Extracted records:

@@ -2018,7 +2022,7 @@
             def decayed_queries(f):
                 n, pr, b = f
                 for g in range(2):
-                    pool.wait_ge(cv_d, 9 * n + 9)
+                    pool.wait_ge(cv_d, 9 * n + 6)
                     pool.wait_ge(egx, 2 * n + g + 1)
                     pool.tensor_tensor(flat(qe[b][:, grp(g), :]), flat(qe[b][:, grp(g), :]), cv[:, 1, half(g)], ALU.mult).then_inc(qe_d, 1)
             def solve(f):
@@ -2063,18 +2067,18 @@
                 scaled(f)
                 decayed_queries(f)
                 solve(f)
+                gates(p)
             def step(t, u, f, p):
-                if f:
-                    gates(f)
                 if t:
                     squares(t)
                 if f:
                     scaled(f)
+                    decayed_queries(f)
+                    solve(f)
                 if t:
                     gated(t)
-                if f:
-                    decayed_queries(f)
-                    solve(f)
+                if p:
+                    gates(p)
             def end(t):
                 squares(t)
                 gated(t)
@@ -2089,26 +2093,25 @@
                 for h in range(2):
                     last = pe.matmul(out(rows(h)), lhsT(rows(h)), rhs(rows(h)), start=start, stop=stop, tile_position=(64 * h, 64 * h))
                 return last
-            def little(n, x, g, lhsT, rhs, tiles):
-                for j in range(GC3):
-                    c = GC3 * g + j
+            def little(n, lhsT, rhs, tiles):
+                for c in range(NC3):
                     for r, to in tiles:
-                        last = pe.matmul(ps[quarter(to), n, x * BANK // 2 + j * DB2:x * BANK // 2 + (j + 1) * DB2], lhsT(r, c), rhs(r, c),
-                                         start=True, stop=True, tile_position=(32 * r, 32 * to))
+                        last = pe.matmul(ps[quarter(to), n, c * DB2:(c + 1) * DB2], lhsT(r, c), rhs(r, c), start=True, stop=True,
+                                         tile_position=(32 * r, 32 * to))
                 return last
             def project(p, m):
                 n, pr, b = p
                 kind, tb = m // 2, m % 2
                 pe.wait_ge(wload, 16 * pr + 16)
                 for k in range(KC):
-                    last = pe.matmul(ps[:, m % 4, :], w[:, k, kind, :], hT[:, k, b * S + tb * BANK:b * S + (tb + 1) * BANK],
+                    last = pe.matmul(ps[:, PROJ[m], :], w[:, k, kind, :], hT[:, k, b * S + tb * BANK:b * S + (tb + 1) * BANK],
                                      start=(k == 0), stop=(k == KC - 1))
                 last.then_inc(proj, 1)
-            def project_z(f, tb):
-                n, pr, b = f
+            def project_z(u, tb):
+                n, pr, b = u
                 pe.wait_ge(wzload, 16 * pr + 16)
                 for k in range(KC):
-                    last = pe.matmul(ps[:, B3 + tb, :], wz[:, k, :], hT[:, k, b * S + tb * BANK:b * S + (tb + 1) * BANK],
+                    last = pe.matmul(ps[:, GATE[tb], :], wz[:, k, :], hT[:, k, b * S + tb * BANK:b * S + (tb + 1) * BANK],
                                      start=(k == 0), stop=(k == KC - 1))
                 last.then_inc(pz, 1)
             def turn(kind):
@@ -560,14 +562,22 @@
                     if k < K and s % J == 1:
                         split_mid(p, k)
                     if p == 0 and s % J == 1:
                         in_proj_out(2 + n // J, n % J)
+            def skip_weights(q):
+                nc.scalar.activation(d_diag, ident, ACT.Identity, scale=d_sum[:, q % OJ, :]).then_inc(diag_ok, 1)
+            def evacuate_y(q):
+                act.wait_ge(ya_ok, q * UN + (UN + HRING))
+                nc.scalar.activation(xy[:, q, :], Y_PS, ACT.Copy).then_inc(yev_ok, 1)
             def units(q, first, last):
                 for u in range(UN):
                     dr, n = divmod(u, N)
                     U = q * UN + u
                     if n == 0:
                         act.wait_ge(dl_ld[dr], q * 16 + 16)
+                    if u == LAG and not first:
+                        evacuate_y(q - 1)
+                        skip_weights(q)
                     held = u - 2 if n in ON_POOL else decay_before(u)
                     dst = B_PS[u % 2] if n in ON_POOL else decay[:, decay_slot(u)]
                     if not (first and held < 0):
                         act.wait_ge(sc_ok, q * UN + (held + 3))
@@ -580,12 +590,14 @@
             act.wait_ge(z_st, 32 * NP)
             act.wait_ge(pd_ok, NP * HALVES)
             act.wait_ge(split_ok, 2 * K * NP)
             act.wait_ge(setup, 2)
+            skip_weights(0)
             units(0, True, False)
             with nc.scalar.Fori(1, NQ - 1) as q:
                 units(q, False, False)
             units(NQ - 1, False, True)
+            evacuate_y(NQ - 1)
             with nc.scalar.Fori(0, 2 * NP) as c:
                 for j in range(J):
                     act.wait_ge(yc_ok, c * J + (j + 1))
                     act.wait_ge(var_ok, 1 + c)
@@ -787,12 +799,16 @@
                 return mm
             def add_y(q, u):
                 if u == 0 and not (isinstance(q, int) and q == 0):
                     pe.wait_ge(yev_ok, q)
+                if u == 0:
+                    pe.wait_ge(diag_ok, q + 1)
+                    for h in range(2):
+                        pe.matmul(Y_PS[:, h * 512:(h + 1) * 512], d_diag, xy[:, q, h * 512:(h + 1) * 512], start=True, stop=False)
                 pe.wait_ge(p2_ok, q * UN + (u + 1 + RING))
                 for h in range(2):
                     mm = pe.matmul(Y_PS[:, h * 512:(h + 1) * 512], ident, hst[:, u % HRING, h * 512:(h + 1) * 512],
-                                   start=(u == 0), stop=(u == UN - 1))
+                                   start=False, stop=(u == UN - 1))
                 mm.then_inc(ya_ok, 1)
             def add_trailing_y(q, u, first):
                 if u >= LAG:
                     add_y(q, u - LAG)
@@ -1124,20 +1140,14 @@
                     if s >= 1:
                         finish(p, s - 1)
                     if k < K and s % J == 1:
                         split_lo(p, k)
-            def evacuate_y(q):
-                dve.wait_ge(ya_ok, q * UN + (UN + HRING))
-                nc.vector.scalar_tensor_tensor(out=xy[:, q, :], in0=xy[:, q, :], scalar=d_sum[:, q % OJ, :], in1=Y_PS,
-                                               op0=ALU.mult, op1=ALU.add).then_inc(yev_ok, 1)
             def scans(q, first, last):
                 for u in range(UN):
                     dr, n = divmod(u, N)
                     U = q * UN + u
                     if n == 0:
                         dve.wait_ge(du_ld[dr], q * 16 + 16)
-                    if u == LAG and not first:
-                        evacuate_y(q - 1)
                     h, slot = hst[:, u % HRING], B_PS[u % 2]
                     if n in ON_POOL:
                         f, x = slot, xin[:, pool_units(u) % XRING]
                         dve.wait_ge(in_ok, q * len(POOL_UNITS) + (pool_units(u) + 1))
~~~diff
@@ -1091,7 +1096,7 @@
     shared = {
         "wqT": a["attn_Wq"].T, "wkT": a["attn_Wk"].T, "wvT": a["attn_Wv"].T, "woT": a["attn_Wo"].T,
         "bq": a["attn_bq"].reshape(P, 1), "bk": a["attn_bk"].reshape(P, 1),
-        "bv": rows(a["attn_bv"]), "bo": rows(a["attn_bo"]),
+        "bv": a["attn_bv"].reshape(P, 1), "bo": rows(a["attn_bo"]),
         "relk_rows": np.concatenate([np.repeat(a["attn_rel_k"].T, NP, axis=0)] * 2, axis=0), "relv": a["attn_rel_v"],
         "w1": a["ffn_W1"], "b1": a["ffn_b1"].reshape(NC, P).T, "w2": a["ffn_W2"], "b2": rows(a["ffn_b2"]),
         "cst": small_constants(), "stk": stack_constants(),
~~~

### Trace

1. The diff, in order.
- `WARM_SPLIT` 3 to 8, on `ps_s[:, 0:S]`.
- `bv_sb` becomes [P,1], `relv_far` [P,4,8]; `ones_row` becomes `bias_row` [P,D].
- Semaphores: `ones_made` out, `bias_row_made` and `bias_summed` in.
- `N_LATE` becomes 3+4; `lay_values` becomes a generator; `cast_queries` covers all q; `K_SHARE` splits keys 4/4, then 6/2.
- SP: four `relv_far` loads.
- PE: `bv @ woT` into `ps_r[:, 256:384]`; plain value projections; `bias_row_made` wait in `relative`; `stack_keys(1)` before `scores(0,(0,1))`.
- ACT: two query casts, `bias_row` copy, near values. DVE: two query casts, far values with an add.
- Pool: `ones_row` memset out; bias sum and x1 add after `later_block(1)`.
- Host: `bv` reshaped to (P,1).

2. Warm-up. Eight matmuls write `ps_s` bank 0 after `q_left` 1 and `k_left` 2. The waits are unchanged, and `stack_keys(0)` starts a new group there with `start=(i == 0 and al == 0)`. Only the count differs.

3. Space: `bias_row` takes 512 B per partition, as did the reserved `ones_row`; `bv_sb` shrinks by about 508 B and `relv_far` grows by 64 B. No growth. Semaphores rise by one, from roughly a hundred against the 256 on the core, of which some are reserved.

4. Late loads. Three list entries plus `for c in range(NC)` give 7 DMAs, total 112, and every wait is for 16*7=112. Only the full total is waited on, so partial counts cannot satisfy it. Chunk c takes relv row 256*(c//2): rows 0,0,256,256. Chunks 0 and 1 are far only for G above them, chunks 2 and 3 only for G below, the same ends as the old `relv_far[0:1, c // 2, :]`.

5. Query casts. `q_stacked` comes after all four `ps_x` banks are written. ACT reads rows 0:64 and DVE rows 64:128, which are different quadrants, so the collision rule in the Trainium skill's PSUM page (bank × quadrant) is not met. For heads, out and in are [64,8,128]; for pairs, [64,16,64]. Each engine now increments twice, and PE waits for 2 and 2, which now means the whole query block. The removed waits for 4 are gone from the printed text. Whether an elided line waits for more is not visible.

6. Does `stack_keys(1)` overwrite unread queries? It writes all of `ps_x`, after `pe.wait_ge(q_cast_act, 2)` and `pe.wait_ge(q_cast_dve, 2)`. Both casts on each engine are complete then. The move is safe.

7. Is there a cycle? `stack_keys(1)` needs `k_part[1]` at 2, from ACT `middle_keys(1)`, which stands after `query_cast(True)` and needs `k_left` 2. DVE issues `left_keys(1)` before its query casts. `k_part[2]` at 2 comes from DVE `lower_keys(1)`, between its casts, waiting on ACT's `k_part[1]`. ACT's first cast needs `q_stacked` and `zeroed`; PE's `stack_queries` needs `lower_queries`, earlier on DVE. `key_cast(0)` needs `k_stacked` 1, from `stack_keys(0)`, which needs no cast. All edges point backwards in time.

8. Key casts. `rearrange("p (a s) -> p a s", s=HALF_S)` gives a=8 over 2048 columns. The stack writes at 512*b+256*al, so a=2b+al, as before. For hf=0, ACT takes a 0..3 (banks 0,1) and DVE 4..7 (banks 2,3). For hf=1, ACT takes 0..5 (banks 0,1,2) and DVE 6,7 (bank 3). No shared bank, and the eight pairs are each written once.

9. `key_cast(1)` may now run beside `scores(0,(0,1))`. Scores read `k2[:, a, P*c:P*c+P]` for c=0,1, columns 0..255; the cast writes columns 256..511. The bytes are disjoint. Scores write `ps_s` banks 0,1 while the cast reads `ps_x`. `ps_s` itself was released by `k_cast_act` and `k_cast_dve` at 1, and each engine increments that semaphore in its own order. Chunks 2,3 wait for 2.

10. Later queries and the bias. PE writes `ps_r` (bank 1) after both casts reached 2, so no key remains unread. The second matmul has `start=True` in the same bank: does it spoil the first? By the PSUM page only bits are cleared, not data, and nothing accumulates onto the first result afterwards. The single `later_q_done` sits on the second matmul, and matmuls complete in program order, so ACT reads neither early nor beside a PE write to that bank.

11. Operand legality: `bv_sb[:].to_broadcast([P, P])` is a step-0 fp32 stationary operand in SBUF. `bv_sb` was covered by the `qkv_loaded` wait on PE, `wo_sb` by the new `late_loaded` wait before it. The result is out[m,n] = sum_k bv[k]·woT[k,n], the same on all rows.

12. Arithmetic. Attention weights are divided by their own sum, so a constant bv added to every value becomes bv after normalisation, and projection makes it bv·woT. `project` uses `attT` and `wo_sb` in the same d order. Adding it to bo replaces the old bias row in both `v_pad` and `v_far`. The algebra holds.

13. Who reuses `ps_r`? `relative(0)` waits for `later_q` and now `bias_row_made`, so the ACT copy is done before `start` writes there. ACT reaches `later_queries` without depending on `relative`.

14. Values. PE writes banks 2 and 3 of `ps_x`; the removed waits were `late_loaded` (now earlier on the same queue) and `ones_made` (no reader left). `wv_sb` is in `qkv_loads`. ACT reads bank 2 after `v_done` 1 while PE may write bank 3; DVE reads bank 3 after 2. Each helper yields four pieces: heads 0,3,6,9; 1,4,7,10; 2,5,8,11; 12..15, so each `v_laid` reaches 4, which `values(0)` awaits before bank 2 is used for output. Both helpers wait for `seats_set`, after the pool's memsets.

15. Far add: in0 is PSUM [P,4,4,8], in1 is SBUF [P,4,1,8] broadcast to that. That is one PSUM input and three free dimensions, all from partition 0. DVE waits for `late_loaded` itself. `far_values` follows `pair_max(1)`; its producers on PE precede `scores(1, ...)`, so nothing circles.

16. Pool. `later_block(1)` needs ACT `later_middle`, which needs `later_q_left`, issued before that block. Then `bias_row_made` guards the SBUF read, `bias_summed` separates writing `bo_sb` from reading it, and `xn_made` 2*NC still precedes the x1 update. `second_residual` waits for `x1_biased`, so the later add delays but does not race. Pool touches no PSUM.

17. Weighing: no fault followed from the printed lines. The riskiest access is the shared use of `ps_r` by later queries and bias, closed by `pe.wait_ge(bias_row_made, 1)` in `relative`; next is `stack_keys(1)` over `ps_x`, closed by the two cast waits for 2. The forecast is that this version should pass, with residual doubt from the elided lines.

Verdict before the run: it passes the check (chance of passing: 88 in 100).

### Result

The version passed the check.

• What to do:
If a line in the entries above contains the word "Semaphores", copy it.

• Solved exercise:
- Semaphores: `ones_made` out, `bias_row_made` and `bias_summed` in.
3. Space: `bias_row` takes 512 B per partition, as did the reserved `ones_row`; `bv_sb` shrinks by about 508 B and `relv_far` grows by 64 B. No growth. Semaphores rise by one, from roughly a hundred against the 256 on the core, of which some are reserved.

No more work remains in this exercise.